By Chikako Mogi
TOKYO, April 8 (Reuters) - The euro rallied to a three-month high against the yen on Tuesday as Japanese investors bought higher-yielding foreign assets at the start of a new financial year.
The euro also rose against the dollar on prospects for steady euro zone interest rates. The outlook contrasts with market expectations for the Federal Reserve to lower interest rates further this month.
Traders said Japanese investors appear to have been allocating funds for fiscal 2008/09, which began on April 1, although not in huge amounts, and such flows were likely to lead to yen selling against higher-yielding currencies.
"The market moves reflect a strong appetite among Japanese investors for foreign assets at the start of the business year, which is compounded by diverging paths of monetary policy between the Fed and the ECB, which lend support to the euro," said Hideki Amikura, a forex manager at Nomura Trust and Banking.

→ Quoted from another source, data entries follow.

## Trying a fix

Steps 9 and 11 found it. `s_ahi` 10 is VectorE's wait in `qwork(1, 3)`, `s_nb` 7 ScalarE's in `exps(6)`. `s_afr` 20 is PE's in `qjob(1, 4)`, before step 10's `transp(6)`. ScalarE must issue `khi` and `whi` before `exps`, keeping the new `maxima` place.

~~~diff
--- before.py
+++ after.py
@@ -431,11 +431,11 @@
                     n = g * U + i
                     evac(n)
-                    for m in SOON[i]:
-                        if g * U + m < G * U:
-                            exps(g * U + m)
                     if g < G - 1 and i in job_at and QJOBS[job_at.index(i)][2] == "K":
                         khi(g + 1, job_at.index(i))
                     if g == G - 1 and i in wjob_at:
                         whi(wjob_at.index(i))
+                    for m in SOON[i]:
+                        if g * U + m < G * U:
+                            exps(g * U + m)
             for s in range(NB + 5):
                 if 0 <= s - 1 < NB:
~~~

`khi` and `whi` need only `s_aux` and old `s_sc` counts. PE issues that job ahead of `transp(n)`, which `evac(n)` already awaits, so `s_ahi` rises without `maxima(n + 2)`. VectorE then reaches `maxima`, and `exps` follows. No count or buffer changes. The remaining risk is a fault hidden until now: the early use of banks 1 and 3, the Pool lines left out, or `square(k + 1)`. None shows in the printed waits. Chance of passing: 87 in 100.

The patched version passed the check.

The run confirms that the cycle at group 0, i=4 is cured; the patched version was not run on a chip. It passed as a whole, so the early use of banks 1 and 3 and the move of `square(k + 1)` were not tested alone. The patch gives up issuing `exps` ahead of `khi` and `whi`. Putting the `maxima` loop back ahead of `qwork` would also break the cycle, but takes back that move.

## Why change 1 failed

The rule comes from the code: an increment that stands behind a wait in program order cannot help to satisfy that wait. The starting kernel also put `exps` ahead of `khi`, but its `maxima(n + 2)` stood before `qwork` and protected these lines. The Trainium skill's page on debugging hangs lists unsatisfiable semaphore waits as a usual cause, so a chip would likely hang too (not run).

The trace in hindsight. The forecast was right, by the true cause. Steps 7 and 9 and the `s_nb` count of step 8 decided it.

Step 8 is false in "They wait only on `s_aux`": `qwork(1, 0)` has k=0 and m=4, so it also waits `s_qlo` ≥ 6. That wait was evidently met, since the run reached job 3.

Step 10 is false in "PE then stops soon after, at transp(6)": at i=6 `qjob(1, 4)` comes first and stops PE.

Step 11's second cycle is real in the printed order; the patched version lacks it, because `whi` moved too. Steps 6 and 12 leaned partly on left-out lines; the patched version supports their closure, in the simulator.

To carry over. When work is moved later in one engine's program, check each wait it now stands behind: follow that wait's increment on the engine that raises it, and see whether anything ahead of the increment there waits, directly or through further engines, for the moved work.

The euro hit a three-month high of 161.75 yen <EURJPY=R> on electronic trading platform EBS, before slipping to 161.13 yen, up 0.3 percent from late U.S. trading on Monday.

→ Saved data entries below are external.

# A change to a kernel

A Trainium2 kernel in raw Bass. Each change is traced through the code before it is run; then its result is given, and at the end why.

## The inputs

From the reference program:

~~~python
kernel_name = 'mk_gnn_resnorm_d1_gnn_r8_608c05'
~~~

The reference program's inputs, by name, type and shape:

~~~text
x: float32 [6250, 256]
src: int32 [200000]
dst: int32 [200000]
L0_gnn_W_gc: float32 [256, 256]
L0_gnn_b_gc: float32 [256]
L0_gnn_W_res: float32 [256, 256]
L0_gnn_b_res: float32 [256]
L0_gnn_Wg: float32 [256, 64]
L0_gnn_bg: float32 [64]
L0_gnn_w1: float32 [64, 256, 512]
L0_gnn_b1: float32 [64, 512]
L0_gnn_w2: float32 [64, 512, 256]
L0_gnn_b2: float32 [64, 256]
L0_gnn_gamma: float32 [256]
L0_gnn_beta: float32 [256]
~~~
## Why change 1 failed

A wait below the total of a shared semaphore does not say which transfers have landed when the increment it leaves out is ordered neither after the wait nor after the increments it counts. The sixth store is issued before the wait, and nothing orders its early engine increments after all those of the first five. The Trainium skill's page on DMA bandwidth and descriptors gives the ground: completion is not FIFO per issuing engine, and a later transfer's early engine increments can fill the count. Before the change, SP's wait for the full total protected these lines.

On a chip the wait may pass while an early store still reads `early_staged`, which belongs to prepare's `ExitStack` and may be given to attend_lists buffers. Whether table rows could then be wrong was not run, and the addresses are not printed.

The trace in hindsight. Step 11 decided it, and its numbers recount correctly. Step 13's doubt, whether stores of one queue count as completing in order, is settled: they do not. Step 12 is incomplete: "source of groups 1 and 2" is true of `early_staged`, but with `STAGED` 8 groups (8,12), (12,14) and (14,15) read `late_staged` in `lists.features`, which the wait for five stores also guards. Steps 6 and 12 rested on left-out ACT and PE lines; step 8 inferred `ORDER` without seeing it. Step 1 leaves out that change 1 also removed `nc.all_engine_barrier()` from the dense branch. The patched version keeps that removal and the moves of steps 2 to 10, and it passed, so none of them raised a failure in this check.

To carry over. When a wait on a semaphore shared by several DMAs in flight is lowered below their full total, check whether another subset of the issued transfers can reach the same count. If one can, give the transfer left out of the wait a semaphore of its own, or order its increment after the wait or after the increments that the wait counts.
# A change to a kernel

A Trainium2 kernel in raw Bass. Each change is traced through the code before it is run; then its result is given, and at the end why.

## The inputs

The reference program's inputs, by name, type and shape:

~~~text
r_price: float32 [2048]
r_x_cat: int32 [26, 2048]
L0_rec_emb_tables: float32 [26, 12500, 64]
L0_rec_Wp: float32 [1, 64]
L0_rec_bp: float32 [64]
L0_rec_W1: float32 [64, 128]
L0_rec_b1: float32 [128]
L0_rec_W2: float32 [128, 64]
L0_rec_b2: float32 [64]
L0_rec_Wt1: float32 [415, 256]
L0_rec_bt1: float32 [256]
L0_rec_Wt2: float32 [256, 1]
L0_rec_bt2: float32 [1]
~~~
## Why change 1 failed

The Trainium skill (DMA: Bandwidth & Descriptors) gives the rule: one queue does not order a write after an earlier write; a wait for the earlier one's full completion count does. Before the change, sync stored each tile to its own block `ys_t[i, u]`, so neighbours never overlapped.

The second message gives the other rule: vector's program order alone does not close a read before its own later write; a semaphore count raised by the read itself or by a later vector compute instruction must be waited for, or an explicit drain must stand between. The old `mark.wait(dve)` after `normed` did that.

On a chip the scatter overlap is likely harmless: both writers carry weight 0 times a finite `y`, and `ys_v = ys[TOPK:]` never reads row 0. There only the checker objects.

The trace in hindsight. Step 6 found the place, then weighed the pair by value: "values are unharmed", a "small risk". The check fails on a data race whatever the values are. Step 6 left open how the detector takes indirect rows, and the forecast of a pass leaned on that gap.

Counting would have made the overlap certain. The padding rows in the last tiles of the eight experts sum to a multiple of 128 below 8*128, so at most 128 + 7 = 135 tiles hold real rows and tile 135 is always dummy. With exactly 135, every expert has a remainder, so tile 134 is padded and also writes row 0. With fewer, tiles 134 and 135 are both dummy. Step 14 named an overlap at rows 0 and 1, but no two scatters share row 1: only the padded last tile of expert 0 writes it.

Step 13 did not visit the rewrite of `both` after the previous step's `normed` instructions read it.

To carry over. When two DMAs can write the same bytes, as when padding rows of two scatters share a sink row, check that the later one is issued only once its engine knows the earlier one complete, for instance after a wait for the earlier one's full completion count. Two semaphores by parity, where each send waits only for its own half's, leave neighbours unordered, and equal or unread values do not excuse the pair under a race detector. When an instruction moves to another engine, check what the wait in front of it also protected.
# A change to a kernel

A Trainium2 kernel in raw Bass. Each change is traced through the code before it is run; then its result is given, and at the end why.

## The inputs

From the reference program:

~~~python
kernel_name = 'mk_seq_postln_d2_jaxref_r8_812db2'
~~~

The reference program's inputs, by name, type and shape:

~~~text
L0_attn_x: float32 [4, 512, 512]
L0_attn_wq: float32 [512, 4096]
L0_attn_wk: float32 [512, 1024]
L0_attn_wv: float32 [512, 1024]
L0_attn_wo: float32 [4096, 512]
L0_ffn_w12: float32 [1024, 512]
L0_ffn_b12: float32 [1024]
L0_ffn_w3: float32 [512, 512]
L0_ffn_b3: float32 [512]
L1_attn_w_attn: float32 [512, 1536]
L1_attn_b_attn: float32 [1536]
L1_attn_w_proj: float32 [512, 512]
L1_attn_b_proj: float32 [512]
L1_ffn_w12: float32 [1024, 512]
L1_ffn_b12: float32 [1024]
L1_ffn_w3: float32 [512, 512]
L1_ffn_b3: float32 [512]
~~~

The single European currency also jumped more than one cent from the day's lows to as high as $1.5799 <EUR=>. It later trimmed some of its gains to stand at $1.5751 for a rise of 0.3 percent.
The euro's gains picked up steam after triggering stop-loss bids at levels above $1.5730, but its failure to break above $1.5800 later prompted some long liquidation, traders said.

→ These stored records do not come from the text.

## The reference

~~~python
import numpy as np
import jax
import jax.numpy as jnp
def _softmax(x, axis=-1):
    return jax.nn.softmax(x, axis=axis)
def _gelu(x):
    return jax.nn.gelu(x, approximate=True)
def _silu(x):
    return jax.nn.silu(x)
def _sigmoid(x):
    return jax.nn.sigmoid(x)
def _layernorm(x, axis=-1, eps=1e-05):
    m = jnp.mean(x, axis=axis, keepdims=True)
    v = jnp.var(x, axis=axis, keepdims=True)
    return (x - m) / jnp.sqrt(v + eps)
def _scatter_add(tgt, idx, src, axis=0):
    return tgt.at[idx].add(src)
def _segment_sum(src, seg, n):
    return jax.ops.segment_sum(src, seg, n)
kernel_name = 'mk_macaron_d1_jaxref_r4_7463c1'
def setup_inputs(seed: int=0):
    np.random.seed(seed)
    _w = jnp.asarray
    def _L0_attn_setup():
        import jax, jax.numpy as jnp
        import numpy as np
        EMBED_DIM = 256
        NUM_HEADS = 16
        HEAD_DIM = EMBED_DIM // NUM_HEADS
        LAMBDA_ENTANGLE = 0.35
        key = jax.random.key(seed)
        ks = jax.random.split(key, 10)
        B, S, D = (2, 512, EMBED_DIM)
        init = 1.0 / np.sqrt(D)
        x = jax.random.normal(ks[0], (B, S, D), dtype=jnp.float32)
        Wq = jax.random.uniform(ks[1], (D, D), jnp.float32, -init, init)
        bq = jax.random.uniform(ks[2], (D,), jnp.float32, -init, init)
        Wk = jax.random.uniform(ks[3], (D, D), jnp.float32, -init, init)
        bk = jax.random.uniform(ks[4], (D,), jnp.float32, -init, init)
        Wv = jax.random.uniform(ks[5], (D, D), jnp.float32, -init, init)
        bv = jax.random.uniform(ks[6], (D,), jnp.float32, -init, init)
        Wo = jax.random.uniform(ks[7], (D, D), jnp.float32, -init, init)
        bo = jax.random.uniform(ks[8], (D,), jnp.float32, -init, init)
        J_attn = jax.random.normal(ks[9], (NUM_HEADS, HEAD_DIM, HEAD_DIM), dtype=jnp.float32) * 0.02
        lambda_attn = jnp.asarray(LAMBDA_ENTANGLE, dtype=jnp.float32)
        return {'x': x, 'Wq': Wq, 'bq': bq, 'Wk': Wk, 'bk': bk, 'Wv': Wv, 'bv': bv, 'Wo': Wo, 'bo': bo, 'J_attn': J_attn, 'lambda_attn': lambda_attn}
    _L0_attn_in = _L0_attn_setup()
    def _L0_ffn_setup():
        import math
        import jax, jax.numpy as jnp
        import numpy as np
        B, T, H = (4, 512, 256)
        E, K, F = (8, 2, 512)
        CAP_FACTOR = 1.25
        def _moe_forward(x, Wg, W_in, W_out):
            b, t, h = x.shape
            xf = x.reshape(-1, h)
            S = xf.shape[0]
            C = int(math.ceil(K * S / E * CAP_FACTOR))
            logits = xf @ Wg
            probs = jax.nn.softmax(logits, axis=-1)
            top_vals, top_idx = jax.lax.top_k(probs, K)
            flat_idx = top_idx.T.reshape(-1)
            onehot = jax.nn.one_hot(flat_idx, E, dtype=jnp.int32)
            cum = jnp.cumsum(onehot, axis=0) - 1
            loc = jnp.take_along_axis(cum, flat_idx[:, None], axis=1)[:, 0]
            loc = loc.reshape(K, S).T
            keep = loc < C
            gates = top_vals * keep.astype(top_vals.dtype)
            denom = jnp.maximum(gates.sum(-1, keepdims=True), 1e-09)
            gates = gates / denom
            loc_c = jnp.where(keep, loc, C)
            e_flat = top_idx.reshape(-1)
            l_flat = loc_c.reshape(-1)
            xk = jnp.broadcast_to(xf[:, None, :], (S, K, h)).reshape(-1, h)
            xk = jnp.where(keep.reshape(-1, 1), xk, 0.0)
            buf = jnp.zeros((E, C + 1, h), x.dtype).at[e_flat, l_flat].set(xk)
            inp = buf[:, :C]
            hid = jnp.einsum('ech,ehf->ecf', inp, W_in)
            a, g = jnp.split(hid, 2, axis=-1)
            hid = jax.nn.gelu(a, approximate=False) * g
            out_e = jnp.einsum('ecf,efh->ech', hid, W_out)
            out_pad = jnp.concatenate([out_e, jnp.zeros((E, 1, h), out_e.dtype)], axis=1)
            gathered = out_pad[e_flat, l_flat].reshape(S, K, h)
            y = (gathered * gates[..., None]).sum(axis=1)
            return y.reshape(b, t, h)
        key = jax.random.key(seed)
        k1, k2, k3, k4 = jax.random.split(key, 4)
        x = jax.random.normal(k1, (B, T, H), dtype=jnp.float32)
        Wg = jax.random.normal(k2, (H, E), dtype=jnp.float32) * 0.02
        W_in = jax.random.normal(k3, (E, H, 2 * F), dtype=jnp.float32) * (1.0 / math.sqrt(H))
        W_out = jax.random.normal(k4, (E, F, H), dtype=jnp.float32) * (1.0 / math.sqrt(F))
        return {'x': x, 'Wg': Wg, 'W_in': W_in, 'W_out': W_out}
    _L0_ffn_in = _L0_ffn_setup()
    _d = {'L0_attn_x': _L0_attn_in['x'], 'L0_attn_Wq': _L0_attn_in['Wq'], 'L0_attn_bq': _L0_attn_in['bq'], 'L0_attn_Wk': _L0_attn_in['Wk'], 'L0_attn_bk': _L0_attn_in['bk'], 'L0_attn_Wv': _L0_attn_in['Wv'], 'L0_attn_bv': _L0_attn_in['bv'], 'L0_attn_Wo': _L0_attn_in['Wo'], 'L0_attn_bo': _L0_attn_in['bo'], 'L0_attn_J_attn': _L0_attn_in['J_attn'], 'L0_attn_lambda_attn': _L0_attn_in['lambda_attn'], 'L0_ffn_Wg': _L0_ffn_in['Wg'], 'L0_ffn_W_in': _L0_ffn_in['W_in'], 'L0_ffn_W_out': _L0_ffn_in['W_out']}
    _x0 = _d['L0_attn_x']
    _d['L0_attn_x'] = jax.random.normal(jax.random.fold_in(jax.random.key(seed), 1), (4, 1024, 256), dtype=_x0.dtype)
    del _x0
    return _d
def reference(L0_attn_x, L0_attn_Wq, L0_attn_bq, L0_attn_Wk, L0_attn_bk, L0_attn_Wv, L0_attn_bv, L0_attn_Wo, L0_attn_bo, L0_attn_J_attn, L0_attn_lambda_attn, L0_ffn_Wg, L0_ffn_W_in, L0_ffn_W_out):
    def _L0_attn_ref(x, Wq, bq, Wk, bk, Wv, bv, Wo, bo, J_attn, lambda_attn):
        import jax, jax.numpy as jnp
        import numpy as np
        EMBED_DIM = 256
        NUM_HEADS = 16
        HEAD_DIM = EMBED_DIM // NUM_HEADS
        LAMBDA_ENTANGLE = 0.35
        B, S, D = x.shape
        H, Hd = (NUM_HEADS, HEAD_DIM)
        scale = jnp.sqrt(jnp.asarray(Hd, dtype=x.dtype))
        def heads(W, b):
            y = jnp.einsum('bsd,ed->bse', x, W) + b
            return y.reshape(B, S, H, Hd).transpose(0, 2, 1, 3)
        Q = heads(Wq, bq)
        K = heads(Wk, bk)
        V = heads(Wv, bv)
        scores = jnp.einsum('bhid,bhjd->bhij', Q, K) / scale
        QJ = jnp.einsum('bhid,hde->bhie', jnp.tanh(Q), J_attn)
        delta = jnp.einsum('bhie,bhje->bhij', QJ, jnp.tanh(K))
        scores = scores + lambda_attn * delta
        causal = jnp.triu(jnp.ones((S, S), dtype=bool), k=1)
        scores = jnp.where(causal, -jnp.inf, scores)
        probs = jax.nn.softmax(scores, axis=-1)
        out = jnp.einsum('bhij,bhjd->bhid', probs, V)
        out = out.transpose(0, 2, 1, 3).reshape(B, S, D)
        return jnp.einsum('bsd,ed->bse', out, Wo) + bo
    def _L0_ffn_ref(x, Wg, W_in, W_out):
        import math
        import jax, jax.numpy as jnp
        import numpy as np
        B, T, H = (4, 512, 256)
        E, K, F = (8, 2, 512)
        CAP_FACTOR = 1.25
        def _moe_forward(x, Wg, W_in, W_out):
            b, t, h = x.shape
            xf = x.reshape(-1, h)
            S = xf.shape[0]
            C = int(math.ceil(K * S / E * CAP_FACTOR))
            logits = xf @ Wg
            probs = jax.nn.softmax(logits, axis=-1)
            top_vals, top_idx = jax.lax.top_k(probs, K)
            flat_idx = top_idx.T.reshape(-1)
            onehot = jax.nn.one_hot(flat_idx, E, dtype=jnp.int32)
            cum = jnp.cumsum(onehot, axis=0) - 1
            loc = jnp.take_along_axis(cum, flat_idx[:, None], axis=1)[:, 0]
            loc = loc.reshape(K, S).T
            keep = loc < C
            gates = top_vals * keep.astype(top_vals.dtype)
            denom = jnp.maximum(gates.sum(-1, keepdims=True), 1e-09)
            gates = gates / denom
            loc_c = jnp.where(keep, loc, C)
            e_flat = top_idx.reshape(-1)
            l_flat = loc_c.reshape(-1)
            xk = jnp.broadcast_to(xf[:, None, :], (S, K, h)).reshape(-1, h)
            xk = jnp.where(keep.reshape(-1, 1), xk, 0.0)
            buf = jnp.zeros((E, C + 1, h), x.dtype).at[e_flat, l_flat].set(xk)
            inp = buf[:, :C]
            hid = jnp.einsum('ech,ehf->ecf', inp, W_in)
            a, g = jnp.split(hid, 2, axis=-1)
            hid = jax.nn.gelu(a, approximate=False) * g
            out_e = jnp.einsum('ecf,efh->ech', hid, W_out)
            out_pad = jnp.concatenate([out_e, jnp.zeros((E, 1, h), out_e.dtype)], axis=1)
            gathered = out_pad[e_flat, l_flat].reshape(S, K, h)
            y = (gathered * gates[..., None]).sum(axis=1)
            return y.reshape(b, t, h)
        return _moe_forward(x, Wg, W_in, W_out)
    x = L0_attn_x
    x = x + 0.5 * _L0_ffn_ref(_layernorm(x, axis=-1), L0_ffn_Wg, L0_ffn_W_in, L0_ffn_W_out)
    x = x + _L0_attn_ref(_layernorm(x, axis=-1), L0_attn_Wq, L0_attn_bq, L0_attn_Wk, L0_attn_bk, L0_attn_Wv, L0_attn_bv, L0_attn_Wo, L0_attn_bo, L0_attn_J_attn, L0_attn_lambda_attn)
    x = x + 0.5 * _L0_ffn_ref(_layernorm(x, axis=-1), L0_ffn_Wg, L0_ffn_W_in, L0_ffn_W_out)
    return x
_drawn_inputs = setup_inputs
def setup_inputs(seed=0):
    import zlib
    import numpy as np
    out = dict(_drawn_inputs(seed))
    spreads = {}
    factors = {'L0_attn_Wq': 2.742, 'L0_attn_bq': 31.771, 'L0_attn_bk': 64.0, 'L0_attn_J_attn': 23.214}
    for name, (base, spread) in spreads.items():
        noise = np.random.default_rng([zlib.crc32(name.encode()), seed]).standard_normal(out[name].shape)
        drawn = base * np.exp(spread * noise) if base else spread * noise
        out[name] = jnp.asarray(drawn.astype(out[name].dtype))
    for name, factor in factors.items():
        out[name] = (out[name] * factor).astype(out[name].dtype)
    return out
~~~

The rise in the euro pushed the dollar lower against the yen to 102.27 yen <JPY=>, down about 0.2 percent from late New York.
The Federal Reserve is expected to cut interest rates at its meeting on April 29-30, after slashing its benchmark overnight lending rate by 3 percentage points to 2.25 percent since mid-September, wiping out the dollar's yield advantage against the euro.
The European Central Bank is widely expected to leave its key rate on hold at 4 percent on Thursday, while the Bank of England, which also meets on Thursday, is seen cutting rates a quarter percentage point to 5 percent.
The Bank of Japan started a two-day policy meeting on Tuesday. Many in the markets expect it to keep interest rates at the current 0.5 percent this year.
BUOYANT EURO
Concerns expressed by European officials about strong euro zone inflation pressures dampened expectations for the ECB to lower rates this year, lending support to the euro, traders said.
But at the same time, traders said major currencies were unlikely to break out of recent ranges as players cautiously await Friday's meeting of Group of Seven finance ministers and central bankers.
"Wariness that the G7 could express discomfort over the euro's strength is making it difficult to buy the euro before the weekend meeting. Players are reluctant to sell the euro given that interest rates aren't heading lower anytime soon," said a dealer at a big Japanese bank.
Despite signs of stability returning to financial markets, last week's jobs data deepened worries about a U.S. recession, boding ill for the dollar.
"The dollar is weak overall and this is not disorderly given U.S. fundamentals. With the prospect of further declines in U.S. interest rates, it makes sense that few want to buy the dollar right now," the dealer at the European bank said.
Later on Tuesday the Fed will release minutes of its March 18 policy meeting that could offer clues on how far policymakers are prepared to cut the benchmark rate, analysts said.